Plant Litter
Decomposition
- Project Goal
- To examine the fate of each yearly litter cohort (respired as CO2 or incorporated into
soil organic matter) and quantify the effects of initial litter quality, crop rotation, and irrigation
on decomposition in an agroecosystem.
- Project Description
- Each year carbon in fixed (photosynthesis) and is incorporated into above and belowground biomass.
This biomass senesces at the end of the growing season and decomposes. As plant litter decomposes it
is either respired back into the atmosphere or is converted into stable soil organic matter. The
amount of carbon transferred to this stable soil organic matter pool is the essence of carbon storage (Fig. 1).

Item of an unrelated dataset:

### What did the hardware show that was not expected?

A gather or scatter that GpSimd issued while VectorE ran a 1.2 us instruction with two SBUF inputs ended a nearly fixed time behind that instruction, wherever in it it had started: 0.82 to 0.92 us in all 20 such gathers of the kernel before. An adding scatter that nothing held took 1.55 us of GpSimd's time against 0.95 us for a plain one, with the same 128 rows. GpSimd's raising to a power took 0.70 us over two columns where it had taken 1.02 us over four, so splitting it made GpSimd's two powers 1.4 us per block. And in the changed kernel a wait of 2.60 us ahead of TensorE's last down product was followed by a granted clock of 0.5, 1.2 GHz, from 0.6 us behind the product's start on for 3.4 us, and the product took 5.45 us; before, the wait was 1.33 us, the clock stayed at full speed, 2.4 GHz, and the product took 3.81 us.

Fig. 1A Theory predicts that litter decomposition declines exponentially
over time and the largest mass loss occurs in the first few years.
Fig. 1B The input of litter can be visualized as annual cohorts, following the
trajectory of 1A and all these cohorts contribute to the total soil carbon pool.
The transformation of litter follows a continuum with soil organic matter as the endpoint.
- Steps:
- Annually, harvest above and below ground biomass from each field within each IMZ.
- Separate the biomass into leaves, stalks, cobs, pods, root stalks, coarse roots and fine root depending upon
the crop.
- Determine initial tissue quality: C/N content, soluble, cellulose, hemicellulose, and lignin.
- Decompose litter in litter bags (20 cm x 20 cm, 1mm mesh size) and below ground capsules (2 cm x 2.5 cm,
2 mm mesh size)
- Determine mass loss and analyze litter at 6 months, 1 year, 1.5 years, 2 years, 2.5 years, and 3 years.
- Progress
- At the 6 month harvest, there are some initial decomposition differences because of management practices,
but this difference disappears by 12 months (Fig. 2). By 30 months, we see that between 60-80% of the carbon is lost.
Fig. 2 % C loss for 2001 litter cohort by tissue type for 6-30 month harvest.
Significant differences between fields for each harvest noted by a,b,c (p< 0.05).
- In 2002, Fields 2 and 3 were soybean. We see that in general, pods decompose more rapidly than cobs
(by 18 months over 80% of carbon is lost for pods compared to 40% carbon loss for cobs) (Fig. 3). There
are no consistent differences between corn and soybeans or management practices for the other tissue types.
Fig. 3 % C loss for 2002 litter cohort by tissue type for 6-18 month harvest.
Significant differences between fields for each harvest noted by a,b,c (p< 0.05).
- In 2003, there were no apparent management differences as in 2001 (Fig. 4).
Fig. 4a % C loss for 2003 litter cohort by tissue type for the 6 month harvest.
Significant differences between fields for each harvest noted by a,b,c (p< 0.05).
Fig. 4b % C loss for 2001 litter cohort by tissue type for the 6 month harvest.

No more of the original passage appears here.